Seit einiger Zeit kursieren Gerüchte darüber, welche Neuerungen das nächste Spitzenmodell von Qualcomm mit sich bringen wird, und wir glauben, bereits eine recht überraschende Information zu kennen. Es ist durchgesickert, wie groß der Chip physisch sein wird, und es sieht ganz so aus, als würde er weiter an Größe zunehmen, obwohl er möglicherweise mit einem moderneren Verfahren hergestellt wird.

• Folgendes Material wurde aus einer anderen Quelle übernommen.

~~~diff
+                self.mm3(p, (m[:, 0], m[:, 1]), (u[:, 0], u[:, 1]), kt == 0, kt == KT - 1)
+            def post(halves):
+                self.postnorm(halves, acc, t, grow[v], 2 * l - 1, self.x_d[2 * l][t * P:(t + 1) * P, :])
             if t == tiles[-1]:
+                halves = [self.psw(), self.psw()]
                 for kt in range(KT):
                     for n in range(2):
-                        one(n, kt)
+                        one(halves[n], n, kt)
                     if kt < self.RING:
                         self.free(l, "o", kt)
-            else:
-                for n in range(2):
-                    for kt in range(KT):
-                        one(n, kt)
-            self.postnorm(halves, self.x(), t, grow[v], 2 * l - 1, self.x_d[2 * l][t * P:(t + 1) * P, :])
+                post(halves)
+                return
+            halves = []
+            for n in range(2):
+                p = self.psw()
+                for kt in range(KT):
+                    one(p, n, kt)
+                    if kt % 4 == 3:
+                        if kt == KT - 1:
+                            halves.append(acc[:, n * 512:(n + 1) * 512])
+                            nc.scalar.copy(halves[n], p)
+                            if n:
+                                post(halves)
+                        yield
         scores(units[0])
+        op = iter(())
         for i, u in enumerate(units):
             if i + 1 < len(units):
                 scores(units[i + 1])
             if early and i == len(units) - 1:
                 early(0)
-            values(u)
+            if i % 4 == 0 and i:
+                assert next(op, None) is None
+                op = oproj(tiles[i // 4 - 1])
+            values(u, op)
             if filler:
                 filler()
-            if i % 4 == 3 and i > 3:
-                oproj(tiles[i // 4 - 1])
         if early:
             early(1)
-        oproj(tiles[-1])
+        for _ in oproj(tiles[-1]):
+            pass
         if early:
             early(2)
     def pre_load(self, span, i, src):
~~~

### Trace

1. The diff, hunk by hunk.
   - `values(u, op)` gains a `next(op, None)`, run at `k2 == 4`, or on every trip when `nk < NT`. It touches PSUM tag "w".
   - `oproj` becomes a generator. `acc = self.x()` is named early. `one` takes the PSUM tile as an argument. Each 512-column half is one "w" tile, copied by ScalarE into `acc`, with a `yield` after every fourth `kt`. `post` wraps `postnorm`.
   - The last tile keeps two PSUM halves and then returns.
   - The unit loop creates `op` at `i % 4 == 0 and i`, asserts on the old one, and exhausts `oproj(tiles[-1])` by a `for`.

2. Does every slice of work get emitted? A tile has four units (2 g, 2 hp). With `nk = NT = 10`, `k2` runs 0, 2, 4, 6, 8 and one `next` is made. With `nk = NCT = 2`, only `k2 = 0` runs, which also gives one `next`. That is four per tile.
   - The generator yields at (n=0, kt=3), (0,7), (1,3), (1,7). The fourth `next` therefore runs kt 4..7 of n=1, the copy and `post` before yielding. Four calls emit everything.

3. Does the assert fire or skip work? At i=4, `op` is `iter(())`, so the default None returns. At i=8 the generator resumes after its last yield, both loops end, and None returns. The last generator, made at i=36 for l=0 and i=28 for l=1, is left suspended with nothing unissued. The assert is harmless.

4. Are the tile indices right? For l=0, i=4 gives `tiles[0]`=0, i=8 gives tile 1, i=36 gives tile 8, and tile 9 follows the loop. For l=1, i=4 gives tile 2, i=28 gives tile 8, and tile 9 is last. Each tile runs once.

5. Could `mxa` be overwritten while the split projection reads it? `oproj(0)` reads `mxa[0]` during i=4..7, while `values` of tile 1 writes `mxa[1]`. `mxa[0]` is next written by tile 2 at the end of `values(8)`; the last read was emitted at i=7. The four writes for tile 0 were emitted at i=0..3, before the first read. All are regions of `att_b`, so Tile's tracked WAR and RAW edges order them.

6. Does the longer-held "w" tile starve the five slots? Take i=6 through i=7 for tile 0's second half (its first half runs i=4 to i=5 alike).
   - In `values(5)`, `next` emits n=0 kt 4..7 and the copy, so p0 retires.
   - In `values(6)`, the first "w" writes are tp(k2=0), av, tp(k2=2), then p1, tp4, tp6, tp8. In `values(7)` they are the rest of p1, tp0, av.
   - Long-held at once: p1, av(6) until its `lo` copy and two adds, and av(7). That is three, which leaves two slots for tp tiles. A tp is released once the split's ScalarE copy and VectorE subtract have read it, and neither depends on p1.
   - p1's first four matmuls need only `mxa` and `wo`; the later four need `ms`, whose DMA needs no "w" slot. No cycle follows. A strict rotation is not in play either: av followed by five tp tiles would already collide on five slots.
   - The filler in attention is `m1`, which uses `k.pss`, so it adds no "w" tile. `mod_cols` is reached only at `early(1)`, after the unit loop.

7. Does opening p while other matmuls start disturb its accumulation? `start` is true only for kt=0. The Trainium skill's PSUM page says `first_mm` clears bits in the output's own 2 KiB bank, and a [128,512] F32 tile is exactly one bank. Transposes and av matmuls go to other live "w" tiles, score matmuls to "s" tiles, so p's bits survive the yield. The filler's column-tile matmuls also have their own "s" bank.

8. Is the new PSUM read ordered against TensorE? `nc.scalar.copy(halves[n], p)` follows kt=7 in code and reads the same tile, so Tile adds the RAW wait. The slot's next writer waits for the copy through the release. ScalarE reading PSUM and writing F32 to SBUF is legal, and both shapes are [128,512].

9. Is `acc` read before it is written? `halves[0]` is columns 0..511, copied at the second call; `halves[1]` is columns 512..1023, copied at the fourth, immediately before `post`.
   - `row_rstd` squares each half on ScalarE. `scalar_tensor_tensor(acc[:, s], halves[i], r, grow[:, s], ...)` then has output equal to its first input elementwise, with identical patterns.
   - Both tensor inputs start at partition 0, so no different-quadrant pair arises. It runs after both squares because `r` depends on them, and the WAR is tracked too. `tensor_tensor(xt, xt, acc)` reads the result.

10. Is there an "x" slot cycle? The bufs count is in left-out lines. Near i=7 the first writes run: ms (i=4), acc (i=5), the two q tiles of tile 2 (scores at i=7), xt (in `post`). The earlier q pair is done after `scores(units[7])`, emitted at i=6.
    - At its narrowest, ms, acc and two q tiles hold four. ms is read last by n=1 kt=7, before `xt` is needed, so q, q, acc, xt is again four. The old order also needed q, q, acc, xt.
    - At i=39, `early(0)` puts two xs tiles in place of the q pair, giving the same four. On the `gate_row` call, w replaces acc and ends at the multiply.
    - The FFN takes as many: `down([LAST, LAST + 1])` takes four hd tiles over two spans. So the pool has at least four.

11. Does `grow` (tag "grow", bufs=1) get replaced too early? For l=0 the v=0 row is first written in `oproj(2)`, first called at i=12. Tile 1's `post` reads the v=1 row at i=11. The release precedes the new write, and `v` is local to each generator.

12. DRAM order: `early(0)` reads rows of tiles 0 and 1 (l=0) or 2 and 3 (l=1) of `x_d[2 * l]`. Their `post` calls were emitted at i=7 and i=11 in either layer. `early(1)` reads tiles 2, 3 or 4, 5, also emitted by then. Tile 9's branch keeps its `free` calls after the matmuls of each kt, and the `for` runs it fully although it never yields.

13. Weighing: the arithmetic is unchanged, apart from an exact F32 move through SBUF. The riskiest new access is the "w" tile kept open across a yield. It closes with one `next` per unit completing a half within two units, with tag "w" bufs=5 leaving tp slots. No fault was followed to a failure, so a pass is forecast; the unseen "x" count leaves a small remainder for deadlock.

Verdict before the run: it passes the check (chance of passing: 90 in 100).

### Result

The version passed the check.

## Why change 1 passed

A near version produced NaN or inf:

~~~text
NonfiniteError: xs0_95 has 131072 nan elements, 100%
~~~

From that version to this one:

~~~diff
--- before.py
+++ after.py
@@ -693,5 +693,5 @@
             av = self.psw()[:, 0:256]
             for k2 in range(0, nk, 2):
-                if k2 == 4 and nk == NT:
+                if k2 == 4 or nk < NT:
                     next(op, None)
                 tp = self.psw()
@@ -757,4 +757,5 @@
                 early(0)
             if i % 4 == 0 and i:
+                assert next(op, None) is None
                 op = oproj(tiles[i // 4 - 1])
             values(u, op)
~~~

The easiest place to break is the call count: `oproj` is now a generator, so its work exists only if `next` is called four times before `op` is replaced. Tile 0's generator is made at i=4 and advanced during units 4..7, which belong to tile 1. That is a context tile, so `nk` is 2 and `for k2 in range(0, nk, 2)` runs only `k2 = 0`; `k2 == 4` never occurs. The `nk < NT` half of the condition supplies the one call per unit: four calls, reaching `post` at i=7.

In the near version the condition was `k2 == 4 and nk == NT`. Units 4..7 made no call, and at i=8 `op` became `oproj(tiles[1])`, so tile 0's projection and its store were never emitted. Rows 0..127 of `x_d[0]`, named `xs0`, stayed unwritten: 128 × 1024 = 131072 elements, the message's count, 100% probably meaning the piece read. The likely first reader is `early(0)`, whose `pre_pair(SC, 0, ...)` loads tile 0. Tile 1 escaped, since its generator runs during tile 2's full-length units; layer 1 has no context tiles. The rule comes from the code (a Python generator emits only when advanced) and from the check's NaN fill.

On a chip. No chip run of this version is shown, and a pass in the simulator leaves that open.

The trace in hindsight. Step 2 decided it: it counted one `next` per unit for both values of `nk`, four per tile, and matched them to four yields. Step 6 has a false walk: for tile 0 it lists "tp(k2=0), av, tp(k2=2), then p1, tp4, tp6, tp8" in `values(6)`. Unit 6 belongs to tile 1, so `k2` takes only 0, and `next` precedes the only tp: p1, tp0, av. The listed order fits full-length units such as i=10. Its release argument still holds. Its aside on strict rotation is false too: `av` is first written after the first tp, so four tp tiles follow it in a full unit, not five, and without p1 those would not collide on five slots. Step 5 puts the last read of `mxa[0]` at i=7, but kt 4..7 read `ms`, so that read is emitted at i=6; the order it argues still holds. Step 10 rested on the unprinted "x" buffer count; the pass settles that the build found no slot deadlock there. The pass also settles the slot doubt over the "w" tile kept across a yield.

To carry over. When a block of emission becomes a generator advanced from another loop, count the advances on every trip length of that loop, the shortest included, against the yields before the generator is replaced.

Der unter der Bezeichnung SM8975 laufende System-on-Chip soll angeblich eine bedeutende Weiterentwicklung darstellen. Aus diesem Grund wird er nicht mehr einfach nur unter dem Namen Snapdragon 8 Elite Gen 6 laufen, sondern zusätzlich den Zusatz „Pro“ erhalten. Der Chip soll angeblich 2+3+3 Oryon-Kerne verwenden und eine Taktrate von knapp unter 5 GHz erreichen, diese wird im Grundbetrieb jedoch möglicherweise nicht ganz erreicht. Die Rolle des IGP wird der Adreno 850 übernehmen, der mit einem speziellen 18-MB-Cache verbunden sein wird.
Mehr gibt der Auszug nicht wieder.